On peut critiquer avec raison l’existence en soi d’une telle base de données qui peut toujours tomber entre des mains mal intentionnées, soit par fait de piratage soit par le jeu de l’onction démocratique, qui n’assure jamais que celui qui en bénéficie paye en retour l’institution de sa reconnaissance.
Mais surtout, « I,m what I’m », comme disait Popeye, je ne veux pas devoir rendre compte à ce clone identitaire qui prétend dire avec autorité qui je suis.
Je ne veux pas que ce néant informatique prenne le pas sur l’être que je suis : « l’identité d’une personne se prouve par tout moyen ». C’est la règle de l’article 78-2 du code de procédure pénale rappelée par l’article 1 du projet de loi.
Il ne faut pas que certain « moyen » devienne péremptoire, sinon de droit, du moins en fait.
Le risque est réel et quel que soit l’importance du but poursuivi, la lutte contre les usurpations d’identité (qui s’inscrivent très fréquemment dans un cumul d’infractions, dont évidemment des infractions terroristes), ne justifie pas que que le citoyen renonce encore un peu plus à sa souveraineté de sujet pour devenir un objet.
C’est d’ailleurs bien la logique de la proposition de loi, qui, iconoclaste, associe identité et République à commerce électronique.
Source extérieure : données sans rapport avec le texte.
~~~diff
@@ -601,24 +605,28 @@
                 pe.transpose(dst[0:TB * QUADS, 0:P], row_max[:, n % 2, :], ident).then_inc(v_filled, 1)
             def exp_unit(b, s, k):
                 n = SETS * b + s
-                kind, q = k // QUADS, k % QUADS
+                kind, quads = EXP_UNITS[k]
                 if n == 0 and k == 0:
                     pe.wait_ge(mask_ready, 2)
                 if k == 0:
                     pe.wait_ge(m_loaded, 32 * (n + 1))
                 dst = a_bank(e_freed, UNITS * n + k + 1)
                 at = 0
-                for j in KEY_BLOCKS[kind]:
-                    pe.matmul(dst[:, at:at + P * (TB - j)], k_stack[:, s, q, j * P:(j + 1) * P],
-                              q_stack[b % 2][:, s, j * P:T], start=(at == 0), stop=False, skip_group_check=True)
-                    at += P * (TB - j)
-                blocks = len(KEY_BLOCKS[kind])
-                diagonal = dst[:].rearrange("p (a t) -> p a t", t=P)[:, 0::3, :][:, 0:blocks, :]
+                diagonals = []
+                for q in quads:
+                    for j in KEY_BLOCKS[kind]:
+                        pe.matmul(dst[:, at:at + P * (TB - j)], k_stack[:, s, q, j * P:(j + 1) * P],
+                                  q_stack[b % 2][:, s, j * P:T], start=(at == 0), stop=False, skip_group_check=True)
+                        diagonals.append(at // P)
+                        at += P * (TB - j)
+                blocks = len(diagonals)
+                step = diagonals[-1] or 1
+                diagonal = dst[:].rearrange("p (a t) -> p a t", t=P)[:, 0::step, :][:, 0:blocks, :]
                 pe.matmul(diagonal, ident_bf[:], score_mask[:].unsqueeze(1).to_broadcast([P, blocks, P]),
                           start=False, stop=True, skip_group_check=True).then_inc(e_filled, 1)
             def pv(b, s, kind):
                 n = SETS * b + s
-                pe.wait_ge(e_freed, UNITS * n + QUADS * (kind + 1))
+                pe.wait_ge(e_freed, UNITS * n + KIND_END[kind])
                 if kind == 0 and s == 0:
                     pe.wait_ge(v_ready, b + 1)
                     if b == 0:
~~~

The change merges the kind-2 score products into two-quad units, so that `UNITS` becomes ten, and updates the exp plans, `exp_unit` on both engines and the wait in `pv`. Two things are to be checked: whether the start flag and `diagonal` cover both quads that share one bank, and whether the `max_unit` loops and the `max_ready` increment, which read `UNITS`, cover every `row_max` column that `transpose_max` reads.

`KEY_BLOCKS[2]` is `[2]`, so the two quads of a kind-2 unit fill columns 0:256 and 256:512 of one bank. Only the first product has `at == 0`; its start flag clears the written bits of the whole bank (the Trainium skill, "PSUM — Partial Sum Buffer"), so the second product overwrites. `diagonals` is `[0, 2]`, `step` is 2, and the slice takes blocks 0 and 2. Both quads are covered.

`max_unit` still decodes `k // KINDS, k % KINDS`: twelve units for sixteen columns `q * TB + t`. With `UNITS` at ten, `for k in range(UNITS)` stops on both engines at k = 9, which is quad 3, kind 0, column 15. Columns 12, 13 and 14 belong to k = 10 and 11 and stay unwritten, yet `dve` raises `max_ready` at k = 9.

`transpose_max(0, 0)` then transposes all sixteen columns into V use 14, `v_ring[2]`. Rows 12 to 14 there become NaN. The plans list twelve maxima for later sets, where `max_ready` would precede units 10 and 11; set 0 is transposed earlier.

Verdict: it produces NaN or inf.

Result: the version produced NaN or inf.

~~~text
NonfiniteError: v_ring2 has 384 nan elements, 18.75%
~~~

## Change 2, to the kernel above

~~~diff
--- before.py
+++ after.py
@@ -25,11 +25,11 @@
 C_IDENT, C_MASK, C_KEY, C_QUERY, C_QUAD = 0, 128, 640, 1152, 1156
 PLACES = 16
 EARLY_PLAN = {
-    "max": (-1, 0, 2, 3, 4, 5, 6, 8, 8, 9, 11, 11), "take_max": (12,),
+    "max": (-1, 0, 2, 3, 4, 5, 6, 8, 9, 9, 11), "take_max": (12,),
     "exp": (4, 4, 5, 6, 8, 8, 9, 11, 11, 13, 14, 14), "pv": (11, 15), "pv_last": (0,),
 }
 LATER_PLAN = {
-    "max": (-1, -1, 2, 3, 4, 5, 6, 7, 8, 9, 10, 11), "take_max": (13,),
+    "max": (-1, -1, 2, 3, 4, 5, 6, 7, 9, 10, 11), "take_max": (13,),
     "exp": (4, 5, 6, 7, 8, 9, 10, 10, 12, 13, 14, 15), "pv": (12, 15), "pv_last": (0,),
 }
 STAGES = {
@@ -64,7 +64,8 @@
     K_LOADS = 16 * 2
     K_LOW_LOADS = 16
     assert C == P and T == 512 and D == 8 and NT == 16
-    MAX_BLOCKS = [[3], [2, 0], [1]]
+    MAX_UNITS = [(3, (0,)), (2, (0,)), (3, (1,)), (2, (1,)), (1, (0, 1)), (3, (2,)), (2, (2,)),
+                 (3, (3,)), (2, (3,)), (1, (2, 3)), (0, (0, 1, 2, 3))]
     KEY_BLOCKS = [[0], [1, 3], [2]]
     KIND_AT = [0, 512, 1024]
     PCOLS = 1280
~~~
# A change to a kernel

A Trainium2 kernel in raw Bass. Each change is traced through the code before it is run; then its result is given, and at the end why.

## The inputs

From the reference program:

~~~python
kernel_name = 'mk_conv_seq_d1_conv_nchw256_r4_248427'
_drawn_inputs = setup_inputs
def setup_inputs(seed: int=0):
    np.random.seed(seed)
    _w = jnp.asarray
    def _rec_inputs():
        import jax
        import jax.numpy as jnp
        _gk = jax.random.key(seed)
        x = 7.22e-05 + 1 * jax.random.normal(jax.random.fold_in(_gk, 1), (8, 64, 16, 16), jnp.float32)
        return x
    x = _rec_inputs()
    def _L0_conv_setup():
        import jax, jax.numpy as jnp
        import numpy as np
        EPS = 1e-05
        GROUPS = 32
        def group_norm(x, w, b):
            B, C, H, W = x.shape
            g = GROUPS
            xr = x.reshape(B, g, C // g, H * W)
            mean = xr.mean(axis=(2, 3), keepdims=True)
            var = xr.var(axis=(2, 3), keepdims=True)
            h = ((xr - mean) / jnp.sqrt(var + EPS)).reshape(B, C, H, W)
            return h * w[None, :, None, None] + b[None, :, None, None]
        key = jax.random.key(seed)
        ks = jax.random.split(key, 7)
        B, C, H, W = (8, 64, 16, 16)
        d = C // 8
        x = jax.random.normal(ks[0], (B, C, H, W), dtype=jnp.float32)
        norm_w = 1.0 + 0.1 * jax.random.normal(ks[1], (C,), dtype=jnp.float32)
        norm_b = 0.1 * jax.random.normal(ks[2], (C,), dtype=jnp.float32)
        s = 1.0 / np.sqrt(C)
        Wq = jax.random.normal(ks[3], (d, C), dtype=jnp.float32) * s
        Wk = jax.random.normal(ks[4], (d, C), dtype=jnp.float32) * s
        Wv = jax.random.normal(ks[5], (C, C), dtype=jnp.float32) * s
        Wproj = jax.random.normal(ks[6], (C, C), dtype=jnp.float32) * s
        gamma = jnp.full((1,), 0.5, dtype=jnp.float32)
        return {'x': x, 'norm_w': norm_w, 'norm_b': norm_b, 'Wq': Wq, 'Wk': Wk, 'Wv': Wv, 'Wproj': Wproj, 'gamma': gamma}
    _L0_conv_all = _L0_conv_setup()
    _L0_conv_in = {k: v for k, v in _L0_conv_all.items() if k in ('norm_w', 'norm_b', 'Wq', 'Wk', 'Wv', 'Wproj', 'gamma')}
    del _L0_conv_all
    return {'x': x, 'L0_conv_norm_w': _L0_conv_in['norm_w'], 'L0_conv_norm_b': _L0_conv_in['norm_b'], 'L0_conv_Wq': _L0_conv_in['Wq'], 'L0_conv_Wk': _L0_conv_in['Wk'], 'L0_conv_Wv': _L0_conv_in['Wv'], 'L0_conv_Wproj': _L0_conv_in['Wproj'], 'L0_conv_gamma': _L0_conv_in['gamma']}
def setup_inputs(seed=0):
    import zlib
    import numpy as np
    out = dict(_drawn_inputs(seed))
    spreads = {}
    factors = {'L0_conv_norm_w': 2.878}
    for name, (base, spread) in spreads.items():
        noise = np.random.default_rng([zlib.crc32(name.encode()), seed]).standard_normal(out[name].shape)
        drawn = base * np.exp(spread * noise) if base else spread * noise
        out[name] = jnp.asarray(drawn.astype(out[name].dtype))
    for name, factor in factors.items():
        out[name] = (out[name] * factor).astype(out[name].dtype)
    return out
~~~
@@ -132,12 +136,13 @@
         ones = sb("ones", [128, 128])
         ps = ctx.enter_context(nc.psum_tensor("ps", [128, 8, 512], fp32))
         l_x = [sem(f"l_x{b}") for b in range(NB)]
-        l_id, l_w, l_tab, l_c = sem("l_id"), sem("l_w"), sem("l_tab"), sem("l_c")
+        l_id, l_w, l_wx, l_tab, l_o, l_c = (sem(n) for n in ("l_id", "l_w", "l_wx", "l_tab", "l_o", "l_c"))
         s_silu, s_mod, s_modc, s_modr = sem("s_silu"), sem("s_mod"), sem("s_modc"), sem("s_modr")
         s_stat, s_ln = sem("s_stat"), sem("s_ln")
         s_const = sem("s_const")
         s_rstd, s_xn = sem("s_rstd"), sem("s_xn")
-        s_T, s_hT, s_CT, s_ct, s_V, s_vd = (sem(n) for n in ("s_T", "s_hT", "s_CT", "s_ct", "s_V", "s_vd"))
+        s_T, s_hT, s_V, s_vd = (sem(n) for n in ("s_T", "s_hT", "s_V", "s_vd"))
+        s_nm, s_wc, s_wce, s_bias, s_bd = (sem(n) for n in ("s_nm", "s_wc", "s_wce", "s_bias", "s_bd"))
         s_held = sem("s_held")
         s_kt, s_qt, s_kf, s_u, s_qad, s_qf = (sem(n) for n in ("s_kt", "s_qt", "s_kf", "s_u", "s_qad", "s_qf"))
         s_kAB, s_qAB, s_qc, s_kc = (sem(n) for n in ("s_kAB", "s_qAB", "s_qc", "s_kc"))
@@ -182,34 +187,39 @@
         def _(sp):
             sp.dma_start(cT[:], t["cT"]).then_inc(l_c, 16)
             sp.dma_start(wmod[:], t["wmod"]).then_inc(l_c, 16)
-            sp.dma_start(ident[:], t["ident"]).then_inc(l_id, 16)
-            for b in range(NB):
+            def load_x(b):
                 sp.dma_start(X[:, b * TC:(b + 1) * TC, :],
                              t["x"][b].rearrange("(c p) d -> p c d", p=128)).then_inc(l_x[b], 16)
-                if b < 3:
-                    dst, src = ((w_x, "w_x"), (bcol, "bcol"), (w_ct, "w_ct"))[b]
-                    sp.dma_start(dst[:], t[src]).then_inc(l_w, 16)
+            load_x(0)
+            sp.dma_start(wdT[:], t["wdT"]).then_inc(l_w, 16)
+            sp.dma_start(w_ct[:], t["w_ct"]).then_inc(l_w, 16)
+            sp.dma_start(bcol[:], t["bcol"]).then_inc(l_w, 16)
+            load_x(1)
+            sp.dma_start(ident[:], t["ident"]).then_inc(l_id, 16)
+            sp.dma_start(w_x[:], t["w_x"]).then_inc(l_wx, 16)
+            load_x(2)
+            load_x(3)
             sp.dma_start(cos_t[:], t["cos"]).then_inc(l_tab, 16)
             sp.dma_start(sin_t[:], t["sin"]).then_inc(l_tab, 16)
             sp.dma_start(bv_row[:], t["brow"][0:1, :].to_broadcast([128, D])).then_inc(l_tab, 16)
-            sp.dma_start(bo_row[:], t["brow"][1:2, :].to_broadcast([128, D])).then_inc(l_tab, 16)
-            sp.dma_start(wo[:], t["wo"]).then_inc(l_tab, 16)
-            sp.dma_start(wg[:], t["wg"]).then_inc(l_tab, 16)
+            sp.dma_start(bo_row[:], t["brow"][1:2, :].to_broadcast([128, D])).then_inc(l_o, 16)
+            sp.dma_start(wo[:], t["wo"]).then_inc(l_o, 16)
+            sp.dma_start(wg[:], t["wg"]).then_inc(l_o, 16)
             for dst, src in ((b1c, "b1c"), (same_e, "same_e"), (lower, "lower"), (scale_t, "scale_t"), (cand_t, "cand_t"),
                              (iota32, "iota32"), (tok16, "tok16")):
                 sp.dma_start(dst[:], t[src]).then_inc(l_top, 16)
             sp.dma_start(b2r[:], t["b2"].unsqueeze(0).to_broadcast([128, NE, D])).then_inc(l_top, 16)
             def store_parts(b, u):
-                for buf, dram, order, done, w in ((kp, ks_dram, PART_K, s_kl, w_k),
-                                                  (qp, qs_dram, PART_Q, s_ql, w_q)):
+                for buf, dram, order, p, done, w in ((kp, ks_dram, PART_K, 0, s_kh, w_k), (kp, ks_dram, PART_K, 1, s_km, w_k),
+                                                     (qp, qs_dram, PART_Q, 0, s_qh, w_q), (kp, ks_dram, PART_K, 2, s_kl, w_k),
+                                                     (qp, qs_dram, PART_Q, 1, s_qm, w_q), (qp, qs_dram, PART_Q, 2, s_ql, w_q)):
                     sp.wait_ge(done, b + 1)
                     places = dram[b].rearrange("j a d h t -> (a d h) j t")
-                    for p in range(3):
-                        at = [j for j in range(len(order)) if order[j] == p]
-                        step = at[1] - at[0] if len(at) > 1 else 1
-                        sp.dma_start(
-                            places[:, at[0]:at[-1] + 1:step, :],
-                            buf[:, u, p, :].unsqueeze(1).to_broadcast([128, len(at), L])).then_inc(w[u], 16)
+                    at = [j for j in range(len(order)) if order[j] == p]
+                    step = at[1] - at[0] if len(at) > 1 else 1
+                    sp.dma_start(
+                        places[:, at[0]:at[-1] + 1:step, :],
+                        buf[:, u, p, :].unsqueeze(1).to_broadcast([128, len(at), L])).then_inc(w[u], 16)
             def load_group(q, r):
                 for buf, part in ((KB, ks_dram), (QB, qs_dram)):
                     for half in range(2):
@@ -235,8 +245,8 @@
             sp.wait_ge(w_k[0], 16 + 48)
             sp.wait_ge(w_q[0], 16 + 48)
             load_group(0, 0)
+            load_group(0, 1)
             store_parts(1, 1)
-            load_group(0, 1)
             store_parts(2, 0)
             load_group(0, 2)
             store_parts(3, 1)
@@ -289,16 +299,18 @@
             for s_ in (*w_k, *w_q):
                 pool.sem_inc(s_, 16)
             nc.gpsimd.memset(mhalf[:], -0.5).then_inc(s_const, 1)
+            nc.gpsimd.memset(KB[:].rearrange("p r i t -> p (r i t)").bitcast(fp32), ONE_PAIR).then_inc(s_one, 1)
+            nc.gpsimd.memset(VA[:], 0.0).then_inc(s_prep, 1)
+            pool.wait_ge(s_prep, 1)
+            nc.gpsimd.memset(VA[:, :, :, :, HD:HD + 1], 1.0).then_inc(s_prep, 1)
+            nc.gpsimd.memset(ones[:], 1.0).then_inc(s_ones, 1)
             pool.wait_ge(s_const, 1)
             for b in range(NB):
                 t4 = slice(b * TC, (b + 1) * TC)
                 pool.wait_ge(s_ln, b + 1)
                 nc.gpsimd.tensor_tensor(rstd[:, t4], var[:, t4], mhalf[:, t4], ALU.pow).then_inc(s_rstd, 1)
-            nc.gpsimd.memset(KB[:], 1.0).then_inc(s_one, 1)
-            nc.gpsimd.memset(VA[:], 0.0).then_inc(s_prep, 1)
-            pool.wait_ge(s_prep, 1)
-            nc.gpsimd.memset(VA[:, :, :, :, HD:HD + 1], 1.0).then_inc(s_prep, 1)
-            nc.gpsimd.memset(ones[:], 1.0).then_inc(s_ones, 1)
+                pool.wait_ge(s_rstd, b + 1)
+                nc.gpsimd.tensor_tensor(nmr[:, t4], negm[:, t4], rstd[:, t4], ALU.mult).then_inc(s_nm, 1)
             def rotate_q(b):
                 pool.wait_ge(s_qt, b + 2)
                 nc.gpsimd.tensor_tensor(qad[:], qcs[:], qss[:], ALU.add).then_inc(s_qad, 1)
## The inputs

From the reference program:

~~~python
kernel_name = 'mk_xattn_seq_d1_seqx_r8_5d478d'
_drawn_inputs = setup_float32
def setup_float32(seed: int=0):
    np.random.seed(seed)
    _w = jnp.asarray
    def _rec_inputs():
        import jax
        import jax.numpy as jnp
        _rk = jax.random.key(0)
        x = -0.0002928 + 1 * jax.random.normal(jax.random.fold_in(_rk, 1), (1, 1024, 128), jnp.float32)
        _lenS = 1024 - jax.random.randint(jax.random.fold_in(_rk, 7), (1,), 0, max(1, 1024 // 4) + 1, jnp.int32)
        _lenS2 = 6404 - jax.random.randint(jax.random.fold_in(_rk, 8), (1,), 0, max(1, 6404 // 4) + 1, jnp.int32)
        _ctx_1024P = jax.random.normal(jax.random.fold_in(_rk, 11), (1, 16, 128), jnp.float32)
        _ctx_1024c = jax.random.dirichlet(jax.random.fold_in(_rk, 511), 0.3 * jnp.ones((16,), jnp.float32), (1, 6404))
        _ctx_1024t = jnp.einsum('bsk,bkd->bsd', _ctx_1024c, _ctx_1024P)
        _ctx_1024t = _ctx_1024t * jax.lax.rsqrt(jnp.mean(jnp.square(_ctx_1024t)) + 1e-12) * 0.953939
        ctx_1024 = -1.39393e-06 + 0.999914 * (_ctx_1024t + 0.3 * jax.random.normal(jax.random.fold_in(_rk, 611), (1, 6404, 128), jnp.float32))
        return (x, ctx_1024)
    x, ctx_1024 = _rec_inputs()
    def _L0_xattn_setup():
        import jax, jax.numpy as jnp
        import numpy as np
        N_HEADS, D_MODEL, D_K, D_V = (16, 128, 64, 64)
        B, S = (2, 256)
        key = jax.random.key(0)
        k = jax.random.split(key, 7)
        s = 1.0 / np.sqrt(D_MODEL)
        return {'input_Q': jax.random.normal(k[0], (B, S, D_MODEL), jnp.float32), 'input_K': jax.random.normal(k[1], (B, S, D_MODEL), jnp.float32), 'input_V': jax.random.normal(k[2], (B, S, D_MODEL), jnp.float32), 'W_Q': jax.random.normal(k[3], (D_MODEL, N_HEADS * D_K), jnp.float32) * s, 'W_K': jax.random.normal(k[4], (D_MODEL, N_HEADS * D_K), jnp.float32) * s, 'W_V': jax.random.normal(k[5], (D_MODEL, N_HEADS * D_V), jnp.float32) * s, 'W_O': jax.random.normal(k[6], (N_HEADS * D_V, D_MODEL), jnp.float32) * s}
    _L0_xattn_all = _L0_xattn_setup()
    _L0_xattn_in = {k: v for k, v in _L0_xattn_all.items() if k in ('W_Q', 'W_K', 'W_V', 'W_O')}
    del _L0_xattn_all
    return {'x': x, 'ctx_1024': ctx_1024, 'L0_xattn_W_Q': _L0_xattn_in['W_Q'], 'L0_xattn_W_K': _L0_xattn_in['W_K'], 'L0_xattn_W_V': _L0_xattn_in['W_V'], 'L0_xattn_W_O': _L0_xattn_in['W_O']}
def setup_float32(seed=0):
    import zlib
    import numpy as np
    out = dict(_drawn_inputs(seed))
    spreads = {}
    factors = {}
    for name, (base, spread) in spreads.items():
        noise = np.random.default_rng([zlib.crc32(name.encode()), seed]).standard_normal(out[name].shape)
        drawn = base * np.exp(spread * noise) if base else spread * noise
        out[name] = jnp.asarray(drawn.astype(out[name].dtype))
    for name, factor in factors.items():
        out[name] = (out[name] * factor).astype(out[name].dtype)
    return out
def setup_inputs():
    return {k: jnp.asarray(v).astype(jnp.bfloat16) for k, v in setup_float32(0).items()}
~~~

Et une bonne American Express Platinum, ça vous pose pas bien son homme, non ?
Quitte à associer commerce électronique ou signature électronique à carte d’identité, pourquoi ne pas faire l’inverse, associer l’identité à son existence bancaire.
L’existence précède l’essence, vous comprendrez bientôt, dès que vous aurez un peu descendu la pile M. le Président.
En attendant, déjà que j’en avais pas de CNI, ça va pas s’arranger.